Tenemos, pues, que el Espíritu Santo es designado unas veces como fuego y otras como óleo. En efecto, dos veces les fue dado el Espíritu a los apóstoles: la primera antes de la pasión, y la segunda después de la resurrección. Observa lo grande que es en ellos la fuente del ardor: no basta con verter aceite, hay que calentarlo; no basta con acercar el fuego, hay que rociar el fuego con aceite. Inflamados por este fuego los discípulos, salieron del consejo contentos, gloriándose en las tribulaciones. El lengua-je del príncipe de los apóstoles era éste: Dichosos vos-otros, si tenéis que sufrir por Cristo. Se os ha dado —dice— la gracia no sólo de creer en Jesucristo, sino también de padecer por él.
El Espíritu Santo es vino que alegra el corazón del hombre. Este vino no se echa en odres viejos. El Espíritu Santo es agua: El que tenga sed —dice—, que venga a mí; el que cree en mí, que beba. El Espíritu Santo es más dulce que la miel: oremos, pues, con espíritu de humildad, al Espíritu Santo, para que derrame sobre nuestros corazones el rocío de su bendición, la llovizna de sus dones espirituales y una lluvia copiosa para lavar nuestras conciencias; infunda el aceite de júbilo y el incendio de su amor en nuestros corazones Jesucristo, a quien el Padre ungió, en quien depositó la plenitud de la unción y de la bendición, para que todos recibiéramos de su plenitud. A él el honor y la gloria por los siglos de los siglos. Amén.
Dionisio el Cartujo, monje
Comentario: Saludable división.
Comentario al evangelio de Lucas; Opera omnia, 12, 72.
«¿Pensáis que he venido a traer paz a la tierra» (Lc 12,51).
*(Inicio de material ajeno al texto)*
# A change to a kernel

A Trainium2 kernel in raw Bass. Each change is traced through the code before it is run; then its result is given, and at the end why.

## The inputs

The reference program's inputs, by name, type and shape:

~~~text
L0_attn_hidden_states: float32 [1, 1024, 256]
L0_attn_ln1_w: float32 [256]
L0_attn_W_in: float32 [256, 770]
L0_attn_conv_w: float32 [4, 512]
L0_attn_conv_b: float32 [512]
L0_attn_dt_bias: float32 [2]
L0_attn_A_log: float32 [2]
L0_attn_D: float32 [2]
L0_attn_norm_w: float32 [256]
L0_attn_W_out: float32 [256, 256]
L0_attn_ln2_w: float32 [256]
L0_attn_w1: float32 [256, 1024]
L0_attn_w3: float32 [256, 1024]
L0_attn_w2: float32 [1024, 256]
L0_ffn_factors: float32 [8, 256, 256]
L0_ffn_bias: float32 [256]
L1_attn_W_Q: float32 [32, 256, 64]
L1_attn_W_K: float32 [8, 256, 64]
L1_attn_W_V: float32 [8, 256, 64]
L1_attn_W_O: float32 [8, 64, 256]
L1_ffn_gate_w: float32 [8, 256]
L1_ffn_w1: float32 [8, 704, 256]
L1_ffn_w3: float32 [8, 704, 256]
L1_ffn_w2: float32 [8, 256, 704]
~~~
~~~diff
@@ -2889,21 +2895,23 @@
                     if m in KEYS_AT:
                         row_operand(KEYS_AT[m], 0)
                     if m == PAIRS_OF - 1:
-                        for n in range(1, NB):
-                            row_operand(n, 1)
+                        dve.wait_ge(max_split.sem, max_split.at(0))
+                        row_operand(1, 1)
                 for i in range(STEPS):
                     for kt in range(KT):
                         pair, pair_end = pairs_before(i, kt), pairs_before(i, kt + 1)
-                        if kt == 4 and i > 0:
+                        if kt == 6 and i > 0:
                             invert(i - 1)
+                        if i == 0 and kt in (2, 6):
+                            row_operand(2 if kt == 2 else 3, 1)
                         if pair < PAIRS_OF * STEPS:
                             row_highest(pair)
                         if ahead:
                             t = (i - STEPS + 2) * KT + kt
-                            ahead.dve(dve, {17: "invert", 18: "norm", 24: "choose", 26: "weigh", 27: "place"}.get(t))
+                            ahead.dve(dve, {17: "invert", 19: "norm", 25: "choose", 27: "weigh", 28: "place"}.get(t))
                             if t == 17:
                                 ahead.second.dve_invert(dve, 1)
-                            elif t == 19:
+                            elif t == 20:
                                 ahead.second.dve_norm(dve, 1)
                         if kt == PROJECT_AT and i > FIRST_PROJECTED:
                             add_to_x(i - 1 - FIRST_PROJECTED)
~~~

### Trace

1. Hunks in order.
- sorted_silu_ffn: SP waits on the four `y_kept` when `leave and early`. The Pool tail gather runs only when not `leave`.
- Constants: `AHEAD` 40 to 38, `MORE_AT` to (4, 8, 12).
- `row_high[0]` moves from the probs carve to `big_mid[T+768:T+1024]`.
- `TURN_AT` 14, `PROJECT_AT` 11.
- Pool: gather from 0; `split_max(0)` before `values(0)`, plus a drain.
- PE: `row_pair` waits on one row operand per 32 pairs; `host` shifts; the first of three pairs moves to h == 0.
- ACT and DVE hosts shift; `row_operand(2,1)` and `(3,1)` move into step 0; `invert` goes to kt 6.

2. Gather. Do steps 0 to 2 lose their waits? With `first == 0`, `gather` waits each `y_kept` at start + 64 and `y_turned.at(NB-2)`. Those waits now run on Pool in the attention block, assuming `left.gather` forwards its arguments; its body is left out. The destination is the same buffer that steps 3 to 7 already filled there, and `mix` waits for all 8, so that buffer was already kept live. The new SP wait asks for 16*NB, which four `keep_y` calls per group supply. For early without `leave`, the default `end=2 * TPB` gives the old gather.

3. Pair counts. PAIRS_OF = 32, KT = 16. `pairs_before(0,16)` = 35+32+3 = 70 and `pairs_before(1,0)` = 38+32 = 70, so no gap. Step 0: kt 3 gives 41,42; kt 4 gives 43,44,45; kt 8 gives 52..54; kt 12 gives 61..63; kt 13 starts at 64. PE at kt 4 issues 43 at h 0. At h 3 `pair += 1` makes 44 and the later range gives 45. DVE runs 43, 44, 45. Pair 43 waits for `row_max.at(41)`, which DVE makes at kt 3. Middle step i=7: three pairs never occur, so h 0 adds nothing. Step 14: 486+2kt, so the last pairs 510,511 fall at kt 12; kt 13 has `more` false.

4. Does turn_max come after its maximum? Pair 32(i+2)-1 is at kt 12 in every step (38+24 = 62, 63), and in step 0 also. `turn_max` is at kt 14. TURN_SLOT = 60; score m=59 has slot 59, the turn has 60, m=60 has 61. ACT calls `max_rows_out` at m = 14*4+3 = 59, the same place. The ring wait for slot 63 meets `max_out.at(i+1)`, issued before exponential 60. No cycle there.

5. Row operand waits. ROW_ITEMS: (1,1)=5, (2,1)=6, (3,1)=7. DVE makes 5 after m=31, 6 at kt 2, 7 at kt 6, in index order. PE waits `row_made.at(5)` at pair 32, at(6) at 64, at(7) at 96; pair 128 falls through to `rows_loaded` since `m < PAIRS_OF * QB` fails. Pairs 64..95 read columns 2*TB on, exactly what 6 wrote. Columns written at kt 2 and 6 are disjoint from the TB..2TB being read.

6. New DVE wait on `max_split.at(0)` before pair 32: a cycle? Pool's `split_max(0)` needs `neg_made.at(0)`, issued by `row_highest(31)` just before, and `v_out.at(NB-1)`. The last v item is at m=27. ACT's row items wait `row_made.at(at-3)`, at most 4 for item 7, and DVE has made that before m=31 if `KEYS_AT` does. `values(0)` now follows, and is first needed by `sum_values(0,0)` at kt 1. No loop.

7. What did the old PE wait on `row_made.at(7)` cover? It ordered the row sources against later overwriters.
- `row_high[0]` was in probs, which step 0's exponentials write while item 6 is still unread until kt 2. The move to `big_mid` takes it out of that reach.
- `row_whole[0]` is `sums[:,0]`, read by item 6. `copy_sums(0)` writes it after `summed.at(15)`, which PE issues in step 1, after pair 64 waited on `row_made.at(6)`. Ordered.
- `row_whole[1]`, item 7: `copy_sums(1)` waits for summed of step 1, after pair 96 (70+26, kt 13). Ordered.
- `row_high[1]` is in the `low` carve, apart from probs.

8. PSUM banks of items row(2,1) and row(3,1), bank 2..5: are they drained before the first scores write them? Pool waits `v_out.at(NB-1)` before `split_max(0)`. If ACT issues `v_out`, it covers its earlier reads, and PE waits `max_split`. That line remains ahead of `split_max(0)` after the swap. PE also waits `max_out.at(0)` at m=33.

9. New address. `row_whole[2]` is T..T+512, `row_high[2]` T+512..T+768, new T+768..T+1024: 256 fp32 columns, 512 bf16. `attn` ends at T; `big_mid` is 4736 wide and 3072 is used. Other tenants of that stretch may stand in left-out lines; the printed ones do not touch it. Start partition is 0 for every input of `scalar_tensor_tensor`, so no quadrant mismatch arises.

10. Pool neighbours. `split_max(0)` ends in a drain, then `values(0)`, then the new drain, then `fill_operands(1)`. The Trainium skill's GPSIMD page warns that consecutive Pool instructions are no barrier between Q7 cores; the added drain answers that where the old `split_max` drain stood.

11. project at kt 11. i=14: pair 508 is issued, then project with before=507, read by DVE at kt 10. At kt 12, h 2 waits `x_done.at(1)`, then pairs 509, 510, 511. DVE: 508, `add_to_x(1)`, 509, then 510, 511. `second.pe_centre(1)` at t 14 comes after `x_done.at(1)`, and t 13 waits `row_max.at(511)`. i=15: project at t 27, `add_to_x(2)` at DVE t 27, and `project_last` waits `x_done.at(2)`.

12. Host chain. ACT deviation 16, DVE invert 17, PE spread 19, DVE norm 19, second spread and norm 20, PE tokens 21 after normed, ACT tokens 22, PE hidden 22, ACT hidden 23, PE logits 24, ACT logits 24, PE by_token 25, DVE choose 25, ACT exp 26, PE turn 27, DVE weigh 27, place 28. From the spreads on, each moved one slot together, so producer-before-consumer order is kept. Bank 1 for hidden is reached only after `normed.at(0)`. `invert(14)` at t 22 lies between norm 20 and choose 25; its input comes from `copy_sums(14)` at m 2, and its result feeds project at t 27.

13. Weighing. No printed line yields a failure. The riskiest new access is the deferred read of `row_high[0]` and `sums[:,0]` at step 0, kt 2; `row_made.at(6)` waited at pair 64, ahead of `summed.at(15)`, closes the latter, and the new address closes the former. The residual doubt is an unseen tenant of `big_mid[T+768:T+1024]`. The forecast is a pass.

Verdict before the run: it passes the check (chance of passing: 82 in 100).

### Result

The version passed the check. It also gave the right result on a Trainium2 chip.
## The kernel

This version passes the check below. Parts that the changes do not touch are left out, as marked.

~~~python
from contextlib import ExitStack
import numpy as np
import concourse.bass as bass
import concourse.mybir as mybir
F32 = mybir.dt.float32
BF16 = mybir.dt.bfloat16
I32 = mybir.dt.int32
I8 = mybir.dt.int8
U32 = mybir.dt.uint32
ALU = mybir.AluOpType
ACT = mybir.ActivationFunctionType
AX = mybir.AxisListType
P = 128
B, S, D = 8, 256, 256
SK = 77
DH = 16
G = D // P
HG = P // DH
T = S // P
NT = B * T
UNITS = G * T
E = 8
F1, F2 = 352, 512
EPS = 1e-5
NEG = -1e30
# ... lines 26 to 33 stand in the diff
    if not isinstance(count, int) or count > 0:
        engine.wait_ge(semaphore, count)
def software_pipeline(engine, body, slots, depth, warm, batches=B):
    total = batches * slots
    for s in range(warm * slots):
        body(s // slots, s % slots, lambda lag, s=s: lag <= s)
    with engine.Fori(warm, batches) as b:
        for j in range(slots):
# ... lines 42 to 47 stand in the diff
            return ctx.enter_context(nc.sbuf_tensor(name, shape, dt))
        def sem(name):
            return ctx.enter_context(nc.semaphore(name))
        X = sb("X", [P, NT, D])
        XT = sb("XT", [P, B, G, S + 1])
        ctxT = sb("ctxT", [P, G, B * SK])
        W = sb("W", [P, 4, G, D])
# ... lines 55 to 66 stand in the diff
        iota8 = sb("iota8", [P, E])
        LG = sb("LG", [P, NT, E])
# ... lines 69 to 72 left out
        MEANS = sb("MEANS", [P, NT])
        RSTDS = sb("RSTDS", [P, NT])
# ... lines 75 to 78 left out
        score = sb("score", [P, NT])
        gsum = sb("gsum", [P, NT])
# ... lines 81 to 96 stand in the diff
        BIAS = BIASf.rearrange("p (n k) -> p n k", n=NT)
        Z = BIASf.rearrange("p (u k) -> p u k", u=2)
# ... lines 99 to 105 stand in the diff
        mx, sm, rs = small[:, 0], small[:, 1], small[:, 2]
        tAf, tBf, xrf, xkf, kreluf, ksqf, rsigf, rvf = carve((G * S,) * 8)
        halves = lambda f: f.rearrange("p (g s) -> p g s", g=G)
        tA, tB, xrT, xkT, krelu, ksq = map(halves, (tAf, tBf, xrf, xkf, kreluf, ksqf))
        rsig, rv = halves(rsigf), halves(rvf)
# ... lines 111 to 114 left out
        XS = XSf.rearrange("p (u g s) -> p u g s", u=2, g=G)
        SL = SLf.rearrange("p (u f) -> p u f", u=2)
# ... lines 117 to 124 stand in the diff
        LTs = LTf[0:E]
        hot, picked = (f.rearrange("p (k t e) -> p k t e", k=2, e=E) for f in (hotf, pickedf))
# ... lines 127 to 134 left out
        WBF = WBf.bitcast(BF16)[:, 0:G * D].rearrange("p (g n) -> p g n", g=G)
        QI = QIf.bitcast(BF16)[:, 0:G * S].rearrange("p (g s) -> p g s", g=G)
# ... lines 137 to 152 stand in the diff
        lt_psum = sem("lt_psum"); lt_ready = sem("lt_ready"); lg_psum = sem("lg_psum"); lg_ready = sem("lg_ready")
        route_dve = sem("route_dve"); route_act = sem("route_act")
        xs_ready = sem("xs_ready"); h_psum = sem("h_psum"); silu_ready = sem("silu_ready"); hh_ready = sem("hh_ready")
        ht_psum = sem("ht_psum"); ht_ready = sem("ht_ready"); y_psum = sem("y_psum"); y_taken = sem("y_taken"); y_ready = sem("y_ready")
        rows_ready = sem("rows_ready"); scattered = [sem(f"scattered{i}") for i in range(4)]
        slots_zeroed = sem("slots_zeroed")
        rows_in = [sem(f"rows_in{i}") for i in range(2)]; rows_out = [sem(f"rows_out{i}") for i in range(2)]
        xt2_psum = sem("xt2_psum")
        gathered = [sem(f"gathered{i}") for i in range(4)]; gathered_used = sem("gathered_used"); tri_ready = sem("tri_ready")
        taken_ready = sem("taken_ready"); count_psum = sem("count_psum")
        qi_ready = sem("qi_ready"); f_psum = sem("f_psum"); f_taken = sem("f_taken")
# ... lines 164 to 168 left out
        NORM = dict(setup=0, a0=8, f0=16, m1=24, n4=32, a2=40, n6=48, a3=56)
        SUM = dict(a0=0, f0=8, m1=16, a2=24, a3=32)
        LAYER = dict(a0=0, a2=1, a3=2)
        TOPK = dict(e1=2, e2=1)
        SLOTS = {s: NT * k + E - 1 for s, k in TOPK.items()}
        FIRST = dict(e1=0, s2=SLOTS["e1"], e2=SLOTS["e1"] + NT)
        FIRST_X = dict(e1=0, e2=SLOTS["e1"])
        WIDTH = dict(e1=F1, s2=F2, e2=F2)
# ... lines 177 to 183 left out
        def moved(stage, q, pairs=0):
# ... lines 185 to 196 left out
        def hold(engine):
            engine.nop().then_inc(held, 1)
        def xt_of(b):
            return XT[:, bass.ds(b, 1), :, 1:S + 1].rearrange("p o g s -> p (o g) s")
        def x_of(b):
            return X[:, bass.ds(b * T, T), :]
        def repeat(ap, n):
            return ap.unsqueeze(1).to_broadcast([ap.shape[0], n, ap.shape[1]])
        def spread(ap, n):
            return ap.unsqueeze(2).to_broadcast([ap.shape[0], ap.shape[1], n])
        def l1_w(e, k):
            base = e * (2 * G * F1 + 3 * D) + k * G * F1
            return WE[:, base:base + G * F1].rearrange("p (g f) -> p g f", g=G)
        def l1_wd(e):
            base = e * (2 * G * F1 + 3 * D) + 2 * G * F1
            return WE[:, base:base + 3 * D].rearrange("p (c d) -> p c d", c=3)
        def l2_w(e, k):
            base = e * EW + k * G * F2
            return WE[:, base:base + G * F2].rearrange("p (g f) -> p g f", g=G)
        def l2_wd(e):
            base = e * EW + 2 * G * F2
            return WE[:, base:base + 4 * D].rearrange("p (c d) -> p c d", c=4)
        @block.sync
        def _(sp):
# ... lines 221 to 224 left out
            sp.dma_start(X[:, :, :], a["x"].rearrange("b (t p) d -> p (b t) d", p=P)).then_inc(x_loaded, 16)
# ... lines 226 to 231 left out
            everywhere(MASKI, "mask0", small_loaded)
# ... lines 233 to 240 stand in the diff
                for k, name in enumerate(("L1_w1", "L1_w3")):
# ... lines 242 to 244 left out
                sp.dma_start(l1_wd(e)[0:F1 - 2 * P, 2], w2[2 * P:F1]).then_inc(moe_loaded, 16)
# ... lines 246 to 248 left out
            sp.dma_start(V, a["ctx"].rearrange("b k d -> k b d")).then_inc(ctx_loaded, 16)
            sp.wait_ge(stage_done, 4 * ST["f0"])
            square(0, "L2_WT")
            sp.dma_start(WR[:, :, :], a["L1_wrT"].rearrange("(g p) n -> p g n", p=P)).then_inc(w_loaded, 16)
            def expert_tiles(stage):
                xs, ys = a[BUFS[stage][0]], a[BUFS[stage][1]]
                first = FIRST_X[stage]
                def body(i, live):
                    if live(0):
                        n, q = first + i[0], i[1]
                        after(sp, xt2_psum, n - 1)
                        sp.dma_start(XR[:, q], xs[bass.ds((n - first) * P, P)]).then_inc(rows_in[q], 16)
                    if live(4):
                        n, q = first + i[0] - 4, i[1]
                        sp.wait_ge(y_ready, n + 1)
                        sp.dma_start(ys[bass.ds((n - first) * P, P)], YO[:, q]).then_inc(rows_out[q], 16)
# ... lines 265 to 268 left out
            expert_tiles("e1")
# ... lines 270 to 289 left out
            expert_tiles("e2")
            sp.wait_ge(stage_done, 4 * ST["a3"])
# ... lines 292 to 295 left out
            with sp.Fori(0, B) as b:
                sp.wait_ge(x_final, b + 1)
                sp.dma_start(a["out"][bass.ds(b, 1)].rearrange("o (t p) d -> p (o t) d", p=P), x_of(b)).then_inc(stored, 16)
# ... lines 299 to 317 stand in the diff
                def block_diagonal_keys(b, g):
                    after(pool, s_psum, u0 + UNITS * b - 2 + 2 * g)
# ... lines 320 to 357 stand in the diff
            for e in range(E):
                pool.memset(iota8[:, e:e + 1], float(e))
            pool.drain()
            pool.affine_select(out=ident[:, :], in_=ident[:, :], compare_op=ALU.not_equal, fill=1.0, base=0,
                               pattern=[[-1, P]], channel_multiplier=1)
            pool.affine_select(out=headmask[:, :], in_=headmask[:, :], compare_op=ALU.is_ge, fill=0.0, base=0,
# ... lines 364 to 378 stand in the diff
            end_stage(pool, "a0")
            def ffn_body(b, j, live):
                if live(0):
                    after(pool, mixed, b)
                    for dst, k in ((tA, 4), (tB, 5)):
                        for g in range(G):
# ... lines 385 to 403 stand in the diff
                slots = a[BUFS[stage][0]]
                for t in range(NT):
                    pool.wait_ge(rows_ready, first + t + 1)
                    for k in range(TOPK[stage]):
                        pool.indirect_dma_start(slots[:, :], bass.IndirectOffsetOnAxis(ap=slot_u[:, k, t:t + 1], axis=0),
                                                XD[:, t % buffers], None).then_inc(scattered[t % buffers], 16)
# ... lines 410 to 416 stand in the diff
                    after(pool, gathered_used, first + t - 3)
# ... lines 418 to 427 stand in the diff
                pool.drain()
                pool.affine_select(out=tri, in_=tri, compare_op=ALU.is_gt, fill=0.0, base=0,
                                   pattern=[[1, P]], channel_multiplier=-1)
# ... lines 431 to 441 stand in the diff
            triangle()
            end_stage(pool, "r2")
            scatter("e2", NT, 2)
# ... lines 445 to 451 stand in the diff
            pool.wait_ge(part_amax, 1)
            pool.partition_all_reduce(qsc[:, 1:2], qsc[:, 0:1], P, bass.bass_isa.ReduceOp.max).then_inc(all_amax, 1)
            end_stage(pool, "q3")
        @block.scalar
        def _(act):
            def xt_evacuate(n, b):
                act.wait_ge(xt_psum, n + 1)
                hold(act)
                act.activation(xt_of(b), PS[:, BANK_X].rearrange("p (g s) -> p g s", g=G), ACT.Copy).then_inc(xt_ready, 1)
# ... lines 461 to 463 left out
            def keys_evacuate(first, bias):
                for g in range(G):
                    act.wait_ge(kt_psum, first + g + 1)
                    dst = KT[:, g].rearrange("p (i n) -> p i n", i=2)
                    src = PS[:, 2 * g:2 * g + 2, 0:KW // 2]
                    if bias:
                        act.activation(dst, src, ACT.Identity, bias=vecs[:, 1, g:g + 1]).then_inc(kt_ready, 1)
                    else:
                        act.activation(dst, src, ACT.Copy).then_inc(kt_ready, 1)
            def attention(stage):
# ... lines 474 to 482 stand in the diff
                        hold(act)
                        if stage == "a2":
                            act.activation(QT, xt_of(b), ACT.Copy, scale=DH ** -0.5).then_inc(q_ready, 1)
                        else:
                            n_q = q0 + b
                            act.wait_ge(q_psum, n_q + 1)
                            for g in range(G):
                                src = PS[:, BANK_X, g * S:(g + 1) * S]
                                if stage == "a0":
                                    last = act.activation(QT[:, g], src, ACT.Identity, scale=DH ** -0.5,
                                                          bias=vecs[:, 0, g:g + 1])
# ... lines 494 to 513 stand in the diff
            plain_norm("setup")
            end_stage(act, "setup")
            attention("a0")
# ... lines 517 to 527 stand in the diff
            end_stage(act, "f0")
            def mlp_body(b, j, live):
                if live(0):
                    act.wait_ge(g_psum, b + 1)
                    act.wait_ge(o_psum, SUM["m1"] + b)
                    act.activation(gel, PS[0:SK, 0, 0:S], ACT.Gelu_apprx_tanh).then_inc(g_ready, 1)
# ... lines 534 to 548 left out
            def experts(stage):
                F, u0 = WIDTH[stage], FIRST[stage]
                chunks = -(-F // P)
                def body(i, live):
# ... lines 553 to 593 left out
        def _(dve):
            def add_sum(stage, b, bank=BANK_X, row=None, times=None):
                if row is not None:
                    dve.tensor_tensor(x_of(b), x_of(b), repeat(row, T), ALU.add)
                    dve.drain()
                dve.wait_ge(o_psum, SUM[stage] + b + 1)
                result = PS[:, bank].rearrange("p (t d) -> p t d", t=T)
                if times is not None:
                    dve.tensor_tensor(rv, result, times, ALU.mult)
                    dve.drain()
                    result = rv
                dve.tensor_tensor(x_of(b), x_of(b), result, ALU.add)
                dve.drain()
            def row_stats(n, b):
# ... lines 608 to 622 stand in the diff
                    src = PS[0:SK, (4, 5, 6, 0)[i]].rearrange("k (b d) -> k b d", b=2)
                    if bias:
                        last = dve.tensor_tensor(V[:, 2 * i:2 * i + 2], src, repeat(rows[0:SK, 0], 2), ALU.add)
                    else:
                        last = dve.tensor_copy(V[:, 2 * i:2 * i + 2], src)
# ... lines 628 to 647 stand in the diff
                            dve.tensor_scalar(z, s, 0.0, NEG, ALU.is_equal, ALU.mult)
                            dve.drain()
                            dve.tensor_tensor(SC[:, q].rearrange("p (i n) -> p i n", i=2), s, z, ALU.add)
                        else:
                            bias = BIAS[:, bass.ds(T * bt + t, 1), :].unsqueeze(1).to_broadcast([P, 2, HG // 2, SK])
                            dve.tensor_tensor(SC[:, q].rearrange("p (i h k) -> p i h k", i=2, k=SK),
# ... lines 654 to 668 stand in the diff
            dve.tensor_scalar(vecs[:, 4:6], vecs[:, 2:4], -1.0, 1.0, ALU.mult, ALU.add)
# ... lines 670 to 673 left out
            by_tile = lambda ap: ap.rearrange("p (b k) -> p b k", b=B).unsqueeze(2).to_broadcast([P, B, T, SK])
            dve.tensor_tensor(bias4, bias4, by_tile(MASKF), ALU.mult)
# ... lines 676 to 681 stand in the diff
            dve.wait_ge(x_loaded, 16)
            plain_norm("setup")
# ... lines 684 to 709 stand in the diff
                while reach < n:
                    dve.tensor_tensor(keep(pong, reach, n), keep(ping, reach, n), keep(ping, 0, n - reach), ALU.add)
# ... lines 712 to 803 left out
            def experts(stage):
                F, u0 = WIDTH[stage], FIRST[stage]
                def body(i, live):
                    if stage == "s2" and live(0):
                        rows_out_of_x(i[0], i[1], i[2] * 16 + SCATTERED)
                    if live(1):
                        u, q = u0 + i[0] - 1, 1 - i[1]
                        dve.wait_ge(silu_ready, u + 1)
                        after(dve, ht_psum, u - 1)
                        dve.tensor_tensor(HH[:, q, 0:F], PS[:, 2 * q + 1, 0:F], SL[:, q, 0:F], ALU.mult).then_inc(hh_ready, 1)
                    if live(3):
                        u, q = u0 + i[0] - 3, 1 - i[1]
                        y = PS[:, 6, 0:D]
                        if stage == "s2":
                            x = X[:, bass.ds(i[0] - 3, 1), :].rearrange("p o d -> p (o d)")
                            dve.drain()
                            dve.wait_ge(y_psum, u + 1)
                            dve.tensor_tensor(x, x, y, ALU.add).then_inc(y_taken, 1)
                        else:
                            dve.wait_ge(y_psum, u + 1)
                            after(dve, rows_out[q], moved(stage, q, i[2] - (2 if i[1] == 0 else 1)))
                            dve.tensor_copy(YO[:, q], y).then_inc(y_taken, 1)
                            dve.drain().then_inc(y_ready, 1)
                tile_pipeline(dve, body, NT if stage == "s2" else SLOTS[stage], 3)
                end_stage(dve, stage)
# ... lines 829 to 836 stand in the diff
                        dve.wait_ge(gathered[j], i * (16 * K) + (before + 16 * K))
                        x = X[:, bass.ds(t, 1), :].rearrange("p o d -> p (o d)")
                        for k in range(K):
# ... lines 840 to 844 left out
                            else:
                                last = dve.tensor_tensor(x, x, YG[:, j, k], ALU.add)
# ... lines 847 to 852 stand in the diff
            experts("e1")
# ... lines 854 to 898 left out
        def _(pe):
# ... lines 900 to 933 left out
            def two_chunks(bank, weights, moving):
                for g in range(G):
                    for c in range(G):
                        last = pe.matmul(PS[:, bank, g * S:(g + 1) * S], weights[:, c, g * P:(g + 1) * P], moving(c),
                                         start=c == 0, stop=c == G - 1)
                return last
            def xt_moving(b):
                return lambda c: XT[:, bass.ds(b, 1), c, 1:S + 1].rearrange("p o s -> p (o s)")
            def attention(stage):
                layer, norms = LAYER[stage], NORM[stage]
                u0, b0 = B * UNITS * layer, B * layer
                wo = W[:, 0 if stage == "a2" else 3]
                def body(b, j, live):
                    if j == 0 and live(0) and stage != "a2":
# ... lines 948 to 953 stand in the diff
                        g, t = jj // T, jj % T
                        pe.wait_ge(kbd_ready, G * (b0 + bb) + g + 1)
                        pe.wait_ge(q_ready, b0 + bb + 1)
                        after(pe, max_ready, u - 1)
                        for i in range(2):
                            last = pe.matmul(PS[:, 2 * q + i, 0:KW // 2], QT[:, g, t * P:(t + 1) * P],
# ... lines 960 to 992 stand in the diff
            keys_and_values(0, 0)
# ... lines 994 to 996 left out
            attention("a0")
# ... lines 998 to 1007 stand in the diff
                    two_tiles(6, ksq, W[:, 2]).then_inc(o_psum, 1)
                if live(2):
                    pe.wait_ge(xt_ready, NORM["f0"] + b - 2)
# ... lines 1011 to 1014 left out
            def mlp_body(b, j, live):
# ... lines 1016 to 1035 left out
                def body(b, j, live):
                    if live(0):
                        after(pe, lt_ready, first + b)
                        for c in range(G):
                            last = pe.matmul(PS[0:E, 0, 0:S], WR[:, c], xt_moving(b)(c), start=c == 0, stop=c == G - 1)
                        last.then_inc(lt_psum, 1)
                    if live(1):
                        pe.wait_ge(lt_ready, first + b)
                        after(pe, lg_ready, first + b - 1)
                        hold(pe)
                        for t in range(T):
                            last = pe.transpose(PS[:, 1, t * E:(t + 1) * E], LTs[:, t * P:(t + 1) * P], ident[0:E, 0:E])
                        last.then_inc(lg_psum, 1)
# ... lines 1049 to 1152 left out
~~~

«¿Pensáis que he venido a traer al mundo la paz?» Es como si Cristo dijera: «No penséis que he venido a dar a los hombres la paz según la carne y este mundo de aquí abajo, la paz sin ninguna regla, que les haría vivir en armonía con el mal y les aseguraría la prosperidad en esta tierra. No, os lo digo, no he venido a traer una paz de este género sino la división, una buena y saludable separación de los espíritus e incluso de los cuerpos. Así, los que creen en mí, puesto que aman a Dios y buscan la paz interior, se encontraran, naturalmente, en desacuerdo con los malvados; se separarán de los que intentan alejarlos del progreso espiritual y de la pureza del amor divino, o bien se esfuerzan en crearles dificultades».
La paz espiritual, pues, la paz interior, la buena paz, es la tranquilidad del alma en Dios, y la buena armonía según el justo orden. Cristo vino, ante todo, a traer esta paz… La paz interior tiene su fuente en el amor. Consiste en un gozo inalterable del alma que está en Dios. Se le llama la paz del corazón. Es el comienzo y un anticipo de la paz de los santos que están en la patria, de la paz de la eternidad.
Isaac el Sirio, monje
Discurso: Fuego que purifica.
Discursos ascéticos, 1ª serie, n°2.
«He venido a traer fuego a la tierra» (Lc 12,49).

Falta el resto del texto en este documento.